** Input follows **

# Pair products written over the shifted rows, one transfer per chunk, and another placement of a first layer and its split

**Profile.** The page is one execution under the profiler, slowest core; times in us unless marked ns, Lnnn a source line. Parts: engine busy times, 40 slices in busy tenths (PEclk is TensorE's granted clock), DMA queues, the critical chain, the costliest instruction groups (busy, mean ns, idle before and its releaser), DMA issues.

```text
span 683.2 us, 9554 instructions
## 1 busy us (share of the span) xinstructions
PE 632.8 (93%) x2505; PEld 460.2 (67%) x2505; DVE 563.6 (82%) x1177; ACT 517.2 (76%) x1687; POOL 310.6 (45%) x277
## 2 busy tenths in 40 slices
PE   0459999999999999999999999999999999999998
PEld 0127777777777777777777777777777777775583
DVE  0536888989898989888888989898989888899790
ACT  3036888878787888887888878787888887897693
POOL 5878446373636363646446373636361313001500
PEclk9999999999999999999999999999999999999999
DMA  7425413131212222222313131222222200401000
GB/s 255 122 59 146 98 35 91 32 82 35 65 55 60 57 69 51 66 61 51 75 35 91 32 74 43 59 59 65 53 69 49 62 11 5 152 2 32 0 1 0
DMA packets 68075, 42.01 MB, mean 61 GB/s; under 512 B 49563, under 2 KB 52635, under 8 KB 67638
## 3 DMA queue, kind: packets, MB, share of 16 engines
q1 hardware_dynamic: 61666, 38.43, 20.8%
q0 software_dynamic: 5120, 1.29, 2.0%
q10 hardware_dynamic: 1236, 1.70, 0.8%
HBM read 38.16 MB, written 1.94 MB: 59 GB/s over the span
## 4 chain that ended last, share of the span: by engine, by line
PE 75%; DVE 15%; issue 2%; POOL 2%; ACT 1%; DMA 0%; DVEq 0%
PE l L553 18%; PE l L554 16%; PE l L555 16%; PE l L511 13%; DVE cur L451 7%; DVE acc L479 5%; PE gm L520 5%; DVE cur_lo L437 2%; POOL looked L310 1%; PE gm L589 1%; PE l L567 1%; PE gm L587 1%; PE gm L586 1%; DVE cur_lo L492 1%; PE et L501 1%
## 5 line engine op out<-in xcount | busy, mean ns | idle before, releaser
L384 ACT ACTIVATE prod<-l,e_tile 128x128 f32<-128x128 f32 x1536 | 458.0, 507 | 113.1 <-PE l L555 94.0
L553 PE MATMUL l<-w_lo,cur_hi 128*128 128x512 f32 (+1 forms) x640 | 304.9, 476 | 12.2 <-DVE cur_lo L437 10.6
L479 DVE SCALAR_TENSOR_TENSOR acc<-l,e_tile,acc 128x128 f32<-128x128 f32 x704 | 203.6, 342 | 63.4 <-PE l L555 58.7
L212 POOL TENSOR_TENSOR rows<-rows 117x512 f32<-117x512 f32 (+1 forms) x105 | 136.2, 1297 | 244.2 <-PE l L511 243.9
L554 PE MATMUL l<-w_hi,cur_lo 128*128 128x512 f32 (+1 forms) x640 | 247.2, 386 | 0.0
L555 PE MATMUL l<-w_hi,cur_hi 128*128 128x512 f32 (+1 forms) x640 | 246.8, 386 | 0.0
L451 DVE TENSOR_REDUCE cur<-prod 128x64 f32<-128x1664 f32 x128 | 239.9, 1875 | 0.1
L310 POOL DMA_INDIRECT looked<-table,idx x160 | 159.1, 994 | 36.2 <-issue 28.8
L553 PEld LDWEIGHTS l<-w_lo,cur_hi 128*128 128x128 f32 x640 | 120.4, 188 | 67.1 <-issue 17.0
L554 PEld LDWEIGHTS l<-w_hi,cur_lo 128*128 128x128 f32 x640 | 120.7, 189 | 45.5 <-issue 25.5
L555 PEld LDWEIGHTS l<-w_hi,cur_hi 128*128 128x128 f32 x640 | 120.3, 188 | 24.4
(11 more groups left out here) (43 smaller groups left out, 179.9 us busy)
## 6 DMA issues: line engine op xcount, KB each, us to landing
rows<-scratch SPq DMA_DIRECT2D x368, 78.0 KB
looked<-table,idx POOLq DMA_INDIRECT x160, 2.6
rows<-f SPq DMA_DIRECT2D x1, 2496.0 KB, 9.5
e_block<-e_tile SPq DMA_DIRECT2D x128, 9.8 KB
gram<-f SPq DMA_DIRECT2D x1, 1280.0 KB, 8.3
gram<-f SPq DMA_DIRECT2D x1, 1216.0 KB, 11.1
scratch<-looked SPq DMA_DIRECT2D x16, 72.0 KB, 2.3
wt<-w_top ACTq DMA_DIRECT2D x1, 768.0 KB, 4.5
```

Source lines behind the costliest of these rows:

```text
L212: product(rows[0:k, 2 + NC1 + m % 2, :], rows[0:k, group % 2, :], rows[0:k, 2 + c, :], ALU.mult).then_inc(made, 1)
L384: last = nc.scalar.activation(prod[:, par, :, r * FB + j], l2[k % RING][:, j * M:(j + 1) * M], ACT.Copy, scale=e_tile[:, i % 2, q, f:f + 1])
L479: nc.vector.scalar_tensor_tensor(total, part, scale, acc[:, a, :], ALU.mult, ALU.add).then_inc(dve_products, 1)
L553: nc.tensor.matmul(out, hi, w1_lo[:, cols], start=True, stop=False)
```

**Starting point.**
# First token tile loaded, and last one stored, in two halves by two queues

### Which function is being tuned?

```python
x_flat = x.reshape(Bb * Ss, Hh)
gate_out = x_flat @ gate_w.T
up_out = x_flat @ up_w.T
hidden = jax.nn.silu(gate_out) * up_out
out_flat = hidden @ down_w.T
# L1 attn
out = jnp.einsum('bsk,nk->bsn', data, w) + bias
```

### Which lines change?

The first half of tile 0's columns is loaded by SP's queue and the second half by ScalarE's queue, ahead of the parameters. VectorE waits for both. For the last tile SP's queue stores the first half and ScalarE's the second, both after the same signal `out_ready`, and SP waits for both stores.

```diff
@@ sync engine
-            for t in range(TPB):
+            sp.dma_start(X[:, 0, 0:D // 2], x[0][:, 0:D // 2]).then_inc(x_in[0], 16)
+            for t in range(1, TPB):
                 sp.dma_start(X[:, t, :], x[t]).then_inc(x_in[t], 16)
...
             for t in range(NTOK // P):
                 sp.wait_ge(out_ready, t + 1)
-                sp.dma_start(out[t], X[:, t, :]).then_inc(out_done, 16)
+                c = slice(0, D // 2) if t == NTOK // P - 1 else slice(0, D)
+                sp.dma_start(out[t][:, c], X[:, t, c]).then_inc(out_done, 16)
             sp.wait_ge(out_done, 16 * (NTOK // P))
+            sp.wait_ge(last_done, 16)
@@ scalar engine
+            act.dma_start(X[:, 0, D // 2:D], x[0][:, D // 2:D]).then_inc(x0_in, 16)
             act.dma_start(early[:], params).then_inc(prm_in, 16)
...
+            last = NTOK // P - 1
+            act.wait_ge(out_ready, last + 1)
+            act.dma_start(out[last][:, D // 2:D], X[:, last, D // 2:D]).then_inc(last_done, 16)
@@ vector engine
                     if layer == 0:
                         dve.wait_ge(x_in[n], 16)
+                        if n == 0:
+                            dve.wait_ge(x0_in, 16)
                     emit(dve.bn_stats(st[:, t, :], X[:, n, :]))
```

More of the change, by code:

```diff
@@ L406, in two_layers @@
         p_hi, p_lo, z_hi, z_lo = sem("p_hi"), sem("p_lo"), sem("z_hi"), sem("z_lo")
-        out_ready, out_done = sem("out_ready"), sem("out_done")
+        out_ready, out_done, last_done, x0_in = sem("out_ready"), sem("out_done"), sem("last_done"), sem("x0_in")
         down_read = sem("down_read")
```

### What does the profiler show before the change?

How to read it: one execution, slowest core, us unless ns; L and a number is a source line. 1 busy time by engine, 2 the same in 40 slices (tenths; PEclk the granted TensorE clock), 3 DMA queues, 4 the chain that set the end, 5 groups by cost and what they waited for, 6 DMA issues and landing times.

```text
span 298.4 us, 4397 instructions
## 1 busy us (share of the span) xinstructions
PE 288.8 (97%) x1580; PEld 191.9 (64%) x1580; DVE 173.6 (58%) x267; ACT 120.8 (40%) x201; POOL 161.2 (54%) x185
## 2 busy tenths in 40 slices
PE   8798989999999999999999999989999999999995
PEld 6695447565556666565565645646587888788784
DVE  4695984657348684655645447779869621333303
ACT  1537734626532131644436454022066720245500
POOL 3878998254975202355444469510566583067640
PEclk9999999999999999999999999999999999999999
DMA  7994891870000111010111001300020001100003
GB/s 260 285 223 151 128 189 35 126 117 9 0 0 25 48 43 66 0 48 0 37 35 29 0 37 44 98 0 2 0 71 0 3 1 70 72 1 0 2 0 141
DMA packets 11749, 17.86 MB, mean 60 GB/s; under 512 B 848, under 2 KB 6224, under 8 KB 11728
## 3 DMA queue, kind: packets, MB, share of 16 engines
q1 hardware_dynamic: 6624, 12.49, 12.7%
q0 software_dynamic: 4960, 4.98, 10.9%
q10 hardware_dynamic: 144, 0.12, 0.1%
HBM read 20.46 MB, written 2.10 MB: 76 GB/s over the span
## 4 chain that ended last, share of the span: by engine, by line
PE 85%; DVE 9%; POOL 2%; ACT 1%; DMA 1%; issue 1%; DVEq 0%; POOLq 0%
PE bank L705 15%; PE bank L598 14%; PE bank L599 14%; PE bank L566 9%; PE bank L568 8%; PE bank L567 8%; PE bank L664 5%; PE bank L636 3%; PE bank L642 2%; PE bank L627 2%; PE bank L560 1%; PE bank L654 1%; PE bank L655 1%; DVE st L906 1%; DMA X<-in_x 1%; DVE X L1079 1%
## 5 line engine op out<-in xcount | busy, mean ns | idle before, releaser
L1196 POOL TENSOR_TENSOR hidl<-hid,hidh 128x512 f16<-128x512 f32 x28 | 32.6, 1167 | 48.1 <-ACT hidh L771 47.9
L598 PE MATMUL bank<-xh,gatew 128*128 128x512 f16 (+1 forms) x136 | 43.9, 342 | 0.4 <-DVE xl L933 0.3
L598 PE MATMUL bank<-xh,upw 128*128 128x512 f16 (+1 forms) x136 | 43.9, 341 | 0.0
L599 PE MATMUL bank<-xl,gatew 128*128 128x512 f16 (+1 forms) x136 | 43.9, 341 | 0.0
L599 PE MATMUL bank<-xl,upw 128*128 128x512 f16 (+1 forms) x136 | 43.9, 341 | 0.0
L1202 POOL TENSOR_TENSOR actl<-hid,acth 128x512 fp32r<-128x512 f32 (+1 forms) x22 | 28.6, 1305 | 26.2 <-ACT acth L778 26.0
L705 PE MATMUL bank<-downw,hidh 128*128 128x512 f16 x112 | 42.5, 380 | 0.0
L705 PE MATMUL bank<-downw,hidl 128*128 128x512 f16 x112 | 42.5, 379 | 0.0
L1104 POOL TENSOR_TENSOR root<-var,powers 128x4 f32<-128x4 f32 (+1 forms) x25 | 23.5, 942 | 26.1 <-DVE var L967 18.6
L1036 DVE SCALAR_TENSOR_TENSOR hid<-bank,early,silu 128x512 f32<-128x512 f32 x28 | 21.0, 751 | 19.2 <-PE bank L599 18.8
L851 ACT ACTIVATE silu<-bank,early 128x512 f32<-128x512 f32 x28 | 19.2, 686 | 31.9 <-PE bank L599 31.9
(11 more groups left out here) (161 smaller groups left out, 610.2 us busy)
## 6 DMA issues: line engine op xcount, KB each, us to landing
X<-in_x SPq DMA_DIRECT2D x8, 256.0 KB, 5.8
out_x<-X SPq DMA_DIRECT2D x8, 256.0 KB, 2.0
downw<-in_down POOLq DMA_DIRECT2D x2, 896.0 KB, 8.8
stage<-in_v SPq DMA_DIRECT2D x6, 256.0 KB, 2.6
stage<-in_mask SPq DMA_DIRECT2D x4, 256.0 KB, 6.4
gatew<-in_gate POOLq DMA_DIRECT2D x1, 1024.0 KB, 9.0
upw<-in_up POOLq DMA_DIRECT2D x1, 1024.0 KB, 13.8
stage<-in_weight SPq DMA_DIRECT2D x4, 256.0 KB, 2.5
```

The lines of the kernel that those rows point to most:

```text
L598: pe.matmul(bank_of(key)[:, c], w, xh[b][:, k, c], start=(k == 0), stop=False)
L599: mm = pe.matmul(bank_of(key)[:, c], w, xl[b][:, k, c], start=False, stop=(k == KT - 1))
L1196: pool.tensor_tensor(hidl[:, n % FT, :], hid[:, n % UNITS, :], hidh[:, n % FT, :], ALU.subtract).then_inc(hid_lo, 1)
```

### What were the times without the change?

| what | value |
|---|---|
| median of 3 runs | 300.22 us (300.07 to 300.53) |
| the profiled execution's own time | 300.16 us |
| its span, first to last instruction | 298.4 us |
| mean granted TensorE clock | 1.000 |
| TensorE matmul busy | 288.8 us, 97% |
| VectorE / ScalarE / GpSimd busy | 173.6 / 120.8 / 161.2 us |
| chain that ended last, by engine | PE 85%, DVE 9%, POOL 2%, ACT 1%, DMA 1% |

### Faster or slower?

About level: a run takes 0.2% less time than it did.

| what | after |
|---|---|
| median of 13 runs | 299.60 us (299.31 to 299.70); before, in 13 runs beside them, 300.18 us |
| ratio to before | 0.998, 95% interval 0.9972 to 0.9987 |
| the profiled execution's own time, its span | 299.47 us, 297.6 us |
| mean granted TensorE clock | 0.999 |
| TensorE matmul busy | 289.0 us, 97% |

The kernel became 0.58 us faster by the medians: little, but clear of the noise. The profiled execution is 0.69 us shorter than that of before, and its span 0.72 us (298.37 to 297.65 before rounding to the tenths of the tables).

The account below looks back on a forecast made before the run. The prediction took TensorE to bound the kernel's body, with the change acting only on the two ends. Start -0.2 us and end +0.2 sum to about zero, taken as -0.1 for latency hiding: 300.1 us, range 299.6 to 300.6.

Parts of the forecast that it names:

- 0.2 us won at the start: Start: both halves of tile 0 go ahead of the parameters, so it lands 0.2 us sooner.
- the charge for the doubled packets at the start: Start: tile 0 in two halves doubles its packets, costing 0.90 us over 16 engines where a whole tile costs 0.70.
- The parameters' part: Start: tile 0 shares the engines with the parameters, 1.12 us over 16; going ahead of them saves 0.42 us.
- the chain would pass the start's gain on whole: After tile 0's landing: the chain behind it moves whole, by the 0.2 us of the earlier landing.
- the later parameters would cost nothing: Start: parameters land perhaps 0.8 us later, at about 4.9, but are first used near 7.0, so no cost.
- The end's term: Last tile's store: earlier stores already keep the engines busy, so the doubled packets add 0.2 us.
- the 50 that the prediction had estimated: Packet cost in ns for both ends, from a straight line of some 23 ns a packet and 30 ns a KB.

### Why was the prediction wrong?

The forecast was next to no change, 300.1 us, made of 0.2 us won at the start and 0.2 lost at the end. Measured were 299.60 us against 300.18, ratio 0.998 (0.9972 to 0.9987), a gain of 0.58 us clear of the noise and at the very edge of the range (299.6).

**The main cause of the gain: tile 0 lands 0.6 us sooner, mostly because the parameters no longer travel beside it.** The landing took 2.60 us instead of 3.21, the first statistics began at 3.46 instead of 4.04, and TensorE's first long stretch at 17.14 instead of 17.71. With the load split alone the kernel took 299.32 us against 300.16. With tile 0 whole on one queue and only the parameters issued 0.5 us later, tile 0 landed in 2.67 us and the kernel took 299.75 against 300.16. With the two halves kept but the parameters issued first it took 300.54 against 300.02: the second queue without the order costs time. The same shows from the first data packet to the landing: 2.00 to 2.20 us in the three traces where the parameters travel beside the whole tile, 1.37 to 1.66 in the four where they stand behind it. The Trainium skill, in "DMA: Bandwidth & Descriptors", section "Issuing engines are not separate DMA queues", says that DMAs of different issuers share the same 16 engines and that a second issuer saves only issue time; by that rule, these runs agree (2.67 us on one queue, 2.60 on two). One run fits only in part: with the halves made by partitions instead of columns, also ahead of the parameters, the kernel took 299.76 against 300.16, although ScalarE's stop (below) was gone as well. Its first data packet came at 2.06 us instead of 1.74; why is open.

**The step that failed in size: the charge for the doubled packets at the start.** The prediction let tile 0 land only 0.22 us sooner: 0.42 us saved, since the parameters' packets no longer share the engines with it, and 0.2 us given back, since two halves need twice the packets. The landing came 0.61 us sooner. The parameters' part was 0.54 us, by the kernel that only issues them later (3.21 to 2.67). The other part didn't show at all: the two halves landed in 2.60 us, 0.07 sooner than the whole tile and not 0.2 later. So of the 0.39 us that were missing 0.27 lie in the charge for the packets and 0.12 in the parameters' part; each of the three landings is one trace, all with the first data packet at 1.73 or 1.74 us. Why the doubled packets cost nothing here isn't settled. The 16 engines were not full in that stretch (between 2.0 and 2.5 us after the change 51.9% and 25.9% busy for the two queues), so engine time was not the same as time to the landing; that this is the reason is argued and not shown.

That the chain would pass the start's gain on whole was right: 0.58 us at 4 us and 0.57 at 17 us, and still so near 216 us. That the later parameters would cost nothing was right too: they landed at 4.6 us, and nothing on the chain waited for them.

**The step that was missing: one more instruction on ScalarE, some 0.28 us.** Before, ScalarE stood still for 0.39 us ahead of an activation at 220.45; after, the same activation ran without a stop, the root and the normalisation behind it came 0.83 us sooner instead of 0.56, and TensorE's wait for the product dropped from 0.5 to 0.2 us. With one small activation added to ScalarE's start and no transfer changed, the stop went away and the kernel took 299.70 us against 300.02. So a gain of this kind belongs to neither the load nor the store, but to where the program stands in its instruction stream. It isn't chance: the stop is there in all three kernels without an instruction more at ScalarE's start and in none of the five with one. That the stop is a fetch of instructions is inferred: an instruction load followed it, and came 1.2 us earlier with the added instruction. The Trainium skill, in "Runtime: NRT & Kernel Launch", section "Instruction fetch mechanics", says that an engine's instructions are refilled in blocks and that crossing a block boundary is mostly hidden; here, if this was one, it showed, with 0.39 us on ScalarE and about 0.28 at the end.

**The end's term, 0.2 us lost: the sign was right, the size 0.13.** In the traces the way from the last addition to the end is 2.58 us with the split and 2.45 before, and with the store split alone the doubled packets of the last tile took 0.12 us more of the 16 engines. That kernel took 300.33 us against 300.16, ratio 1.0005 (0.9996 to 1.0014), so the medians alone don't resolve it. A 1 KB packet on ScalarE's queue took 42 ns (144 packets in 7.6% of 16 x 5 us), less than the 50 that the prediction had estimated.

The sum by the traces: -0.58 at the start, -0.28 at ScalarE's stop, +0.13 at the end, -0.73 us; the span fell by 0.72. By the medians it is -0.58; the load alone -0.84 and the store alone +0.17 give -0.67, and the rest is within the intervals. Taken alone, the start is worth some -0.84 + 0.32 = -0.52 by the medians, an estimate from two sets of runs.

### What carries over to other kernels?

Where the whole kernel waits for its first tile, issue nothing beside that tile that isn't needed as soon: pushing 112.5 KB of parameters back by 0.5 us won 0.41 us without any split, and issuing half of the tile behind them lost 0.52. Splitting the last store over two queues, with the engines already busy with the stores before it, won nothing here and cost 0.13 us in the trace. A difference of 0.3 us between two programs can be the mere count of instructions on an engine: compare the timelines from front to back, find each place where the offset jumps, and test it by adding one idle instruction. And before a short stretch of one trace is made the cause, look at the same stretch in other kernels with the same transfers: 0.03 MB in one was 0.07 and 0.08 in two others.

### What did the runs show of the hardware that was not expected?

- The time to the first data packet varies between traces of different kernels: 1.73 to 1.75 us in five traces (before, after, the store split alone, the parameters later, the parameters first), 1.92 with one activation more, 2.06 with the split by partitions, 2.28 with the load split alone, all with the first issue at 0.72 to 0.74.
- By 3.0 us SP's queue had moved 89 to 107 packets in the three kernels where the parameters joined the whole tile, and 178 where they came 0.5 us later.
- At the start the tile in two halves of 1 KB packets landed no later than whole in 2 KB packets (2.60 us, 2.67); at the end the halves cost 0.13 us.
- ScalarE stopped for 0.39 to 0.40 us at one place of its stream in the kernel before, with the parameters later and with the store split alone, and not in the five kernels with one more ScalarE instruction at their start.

** End of Input **

The task: Every line in the data above that includes the word "POOLq" should be copied.

Exercise response:
looked<-table,idx POOLq DMA_INDIRECT x160, 2.6
PE 85%; DVE 9%; POOL 2%; ACT 1%; DMA 1%; issue 1%; DVEq 0%; POOLq 0%
downw<-in_down POOLq DMA_DIRECT2D x2, 896.0 KB, 8.8
gatew<-in_gate POOLq DMA_DIRECT2D x1, 1024.0 KB, 9.0
upw<-in_up POOLq DMA_DIRECT2D x1, 1024.0 KB, 13.8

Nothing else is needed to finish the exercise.